そして、さきほど初号機が使徒にぶつけた光の板もA.T.フィールド。
わたしたちのエヴァは、確実に覚醒しつつあるわ。」
(そういうことだったの。)
なんとなく納得している間もなく、初号機と零号機は地上に降ろされた。
「シンジ、ありが…。」
そのとき、礼を言う前に弐号機は前のめりに地面に倒れ伏した。
「シンジ! どうしたっていうのよ。
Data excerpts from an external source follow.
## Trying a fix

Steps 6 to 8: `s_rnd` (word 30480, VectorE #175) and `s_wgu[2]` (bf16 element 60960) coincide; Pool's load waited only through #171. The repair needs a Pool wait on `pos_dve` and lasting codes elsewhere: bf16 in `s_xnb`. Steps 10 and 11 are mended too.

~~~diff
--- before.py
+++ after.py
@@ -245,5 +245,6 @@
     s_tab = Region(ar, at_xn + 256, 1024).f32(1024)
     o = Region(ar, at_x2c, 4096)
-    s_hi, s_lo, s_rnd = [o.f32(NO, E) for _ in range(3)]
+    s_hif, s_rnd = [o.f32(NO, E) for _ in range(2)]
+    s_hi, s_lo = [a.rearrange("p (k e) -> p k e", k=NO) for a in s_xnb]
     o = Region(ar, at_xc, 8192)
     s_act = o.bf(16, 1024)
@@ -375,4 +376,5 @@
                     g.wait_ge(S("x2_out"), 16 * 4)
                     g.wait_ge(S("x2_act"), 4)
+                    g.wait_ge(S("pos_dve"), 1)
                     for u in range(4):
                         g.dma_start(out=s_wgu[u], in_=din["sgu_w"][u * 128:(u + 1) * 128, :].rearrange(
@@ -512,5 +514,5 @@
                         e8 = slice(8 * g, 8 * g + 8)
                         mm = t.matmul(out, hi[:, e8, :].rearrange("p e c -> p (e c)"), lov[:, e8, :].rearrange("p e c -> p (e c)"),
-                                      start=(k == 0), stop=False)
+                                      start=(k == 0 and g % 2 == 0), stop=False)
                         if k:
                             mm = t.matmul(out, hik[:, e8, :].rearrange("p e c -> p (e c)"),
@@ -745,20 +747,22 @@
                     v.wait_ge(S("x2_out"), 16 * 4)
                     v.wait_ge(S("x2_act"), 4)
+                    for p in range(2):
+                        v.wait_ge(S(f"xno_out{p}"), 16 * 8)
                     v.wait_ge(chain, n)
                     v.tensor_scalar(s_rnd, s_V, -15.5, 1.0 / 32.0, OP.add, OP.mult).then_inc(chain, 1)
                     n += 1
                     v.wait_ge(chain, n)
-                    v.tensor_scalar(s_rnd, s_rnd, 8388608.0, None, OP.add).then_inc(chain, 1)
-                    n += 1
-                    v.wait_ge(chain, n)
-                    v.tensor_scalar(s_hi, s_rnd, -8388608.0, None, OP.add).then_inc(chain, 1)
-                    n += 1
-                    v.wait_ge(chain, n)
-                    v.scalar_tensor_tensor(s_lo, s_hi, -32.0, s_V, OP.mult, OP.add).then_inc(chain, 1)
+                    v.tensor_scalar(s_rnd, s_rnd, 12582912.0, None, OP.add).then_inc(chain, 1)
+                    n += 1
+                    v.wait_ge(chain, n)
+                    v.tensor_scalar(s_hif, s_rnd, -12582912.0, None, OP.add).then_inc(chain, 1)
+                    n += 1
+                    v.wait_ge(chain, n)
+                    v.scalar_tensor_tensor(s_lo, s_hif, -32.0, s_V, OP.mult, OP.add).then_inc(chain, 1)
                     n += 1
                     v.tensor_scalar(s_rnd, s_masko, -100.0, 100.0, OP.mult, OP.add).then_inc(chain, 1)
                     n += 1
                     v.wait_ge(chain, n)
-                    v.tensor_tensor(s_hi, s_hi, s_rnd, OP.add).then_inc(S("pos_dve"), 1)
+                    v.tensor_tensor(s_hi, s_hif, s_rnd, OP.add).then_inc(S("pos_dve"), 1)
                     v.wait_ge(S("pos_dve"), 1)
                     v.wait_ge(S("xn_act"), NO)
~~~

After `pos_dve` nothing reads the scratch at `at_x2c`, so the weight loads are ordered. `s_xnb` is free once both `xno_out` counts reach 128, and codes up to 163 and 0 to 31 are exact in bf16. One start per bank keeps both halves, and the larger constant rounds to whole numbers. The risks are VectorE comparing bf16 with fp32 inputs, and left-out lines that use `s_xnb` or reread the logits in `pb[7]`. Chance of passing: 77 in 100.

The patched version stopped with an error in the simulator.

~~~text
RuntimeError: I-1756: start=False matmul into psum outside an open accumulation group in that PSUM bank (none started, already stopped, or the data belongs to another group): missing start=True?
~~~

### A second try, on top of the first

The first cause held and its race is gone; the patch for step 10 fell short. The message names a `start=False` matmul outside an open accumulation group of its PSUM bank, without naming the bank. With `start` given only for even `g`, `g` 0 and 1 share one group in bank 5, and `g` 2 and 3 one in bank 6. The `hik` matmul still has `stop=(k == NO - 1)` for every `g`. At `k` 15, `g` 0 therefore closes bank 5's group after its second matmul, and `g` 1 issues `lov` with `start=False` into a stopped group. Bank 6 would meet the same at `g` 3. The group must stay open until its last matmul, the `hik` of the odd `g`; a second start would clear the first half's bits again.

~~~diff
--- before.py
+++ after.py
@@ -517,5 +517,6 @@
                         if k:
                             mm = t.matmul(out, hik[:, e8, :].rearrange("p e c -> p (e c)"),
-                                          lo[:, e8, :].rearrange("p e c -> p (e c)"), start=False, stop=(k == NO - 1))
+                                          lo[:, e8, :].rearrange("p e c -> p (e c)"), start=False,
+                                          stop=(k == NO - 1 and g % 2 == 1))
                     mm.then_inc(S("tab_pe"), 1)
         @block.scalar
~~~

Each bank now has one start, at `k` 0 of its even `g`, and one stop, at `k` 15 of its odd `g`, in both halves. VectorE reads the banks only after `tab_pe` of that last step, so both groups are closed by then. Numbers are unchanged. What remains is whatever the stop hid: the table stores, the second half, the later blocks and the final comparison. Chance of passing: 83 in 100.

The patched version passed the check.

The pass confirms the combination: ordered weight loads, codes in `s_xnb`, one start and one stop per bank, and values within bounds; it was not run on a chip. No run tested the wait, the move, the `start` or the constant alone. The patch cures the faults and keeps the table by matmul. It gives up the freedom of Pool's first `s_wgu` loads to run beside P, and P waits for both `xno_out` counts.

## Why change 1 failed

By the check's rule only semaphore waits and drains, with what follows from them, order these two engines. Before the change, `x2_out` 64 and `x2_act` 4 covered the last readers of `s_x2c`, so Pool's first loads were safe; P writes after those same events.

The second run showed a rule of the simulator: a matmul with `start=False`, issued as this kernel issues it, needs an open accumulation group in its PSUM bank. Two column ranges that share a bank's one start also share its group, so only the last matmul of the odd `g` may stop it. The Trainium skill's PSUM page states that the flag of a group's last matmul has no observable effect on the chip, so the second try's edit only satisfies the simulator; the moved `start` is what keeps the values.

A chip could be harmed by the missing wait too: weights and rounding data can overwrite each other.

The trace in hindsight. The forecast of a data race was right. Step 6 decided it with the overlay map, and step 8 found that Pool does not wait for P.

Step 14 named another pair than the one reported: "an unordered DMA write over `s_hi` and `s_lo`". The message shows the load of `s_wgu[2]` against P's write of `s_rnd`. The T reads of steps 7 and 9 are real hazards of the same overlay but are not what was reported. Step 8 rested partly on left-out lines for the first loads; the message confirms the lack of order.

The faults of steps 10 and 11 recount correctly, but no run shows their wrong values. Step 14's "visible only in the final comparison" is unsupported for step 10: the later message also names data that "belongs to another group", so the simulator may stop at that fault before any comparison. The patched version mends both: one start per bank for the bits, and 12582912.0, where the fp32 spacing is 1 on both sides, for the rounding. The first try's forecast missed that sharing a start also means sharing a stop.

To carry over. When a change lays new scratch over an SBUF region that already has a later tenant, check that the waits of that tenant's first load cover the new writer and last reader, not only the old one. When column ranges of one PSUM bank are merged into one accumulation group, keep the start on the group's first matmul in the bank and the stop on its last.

シンジ!!」
弐号機の機体のあちこちから、薄く煙が立ち昇っているのをあたしは見た。
シンジは、命に別条はなかったが、全身に軽いやけどを負っていた。
リツコに言わせると、A.T.フィールドを重力に抗うためだけに展開したため、高熱から身を守る使い方
ができなかったためだということだった。
逆に、あたしが無事だったのはそれができたからだという。
「あたしたちのために…。」
「そうだね。」
あたしとカヲルは、気を失ったまま応急処置を受けたシンジが、一足先にヘリで本部に送られていくのを見
送った。
「あんたねえ。」
あたしは、カヲルに言った。
「使徒の捕獲役に選ばれたとき、なんて言っていた?
『この命、人類の存続のために使えるなら、安いものだ』とか言ってたわよね。」
「たしかに、そうだ。」
「もう、二度と、そんな口きくんじゃないわよ。
シンジも、あたしも、人類だけでなく、仲間のために命張ってるんだから!」
「…わかった、ごめん。」
あの、カヲルが、他人事の様な”すまない”ではなく、”ごめん”と素直に言った。
さすがにこいつも、今回は応えたようだ。
「わかればいいのよ。」
そう、これであたしたちの絆が、いっそう深まればいい。
形ばかりのユニゾンではなく、生き残るためにはそれが必要なのだから。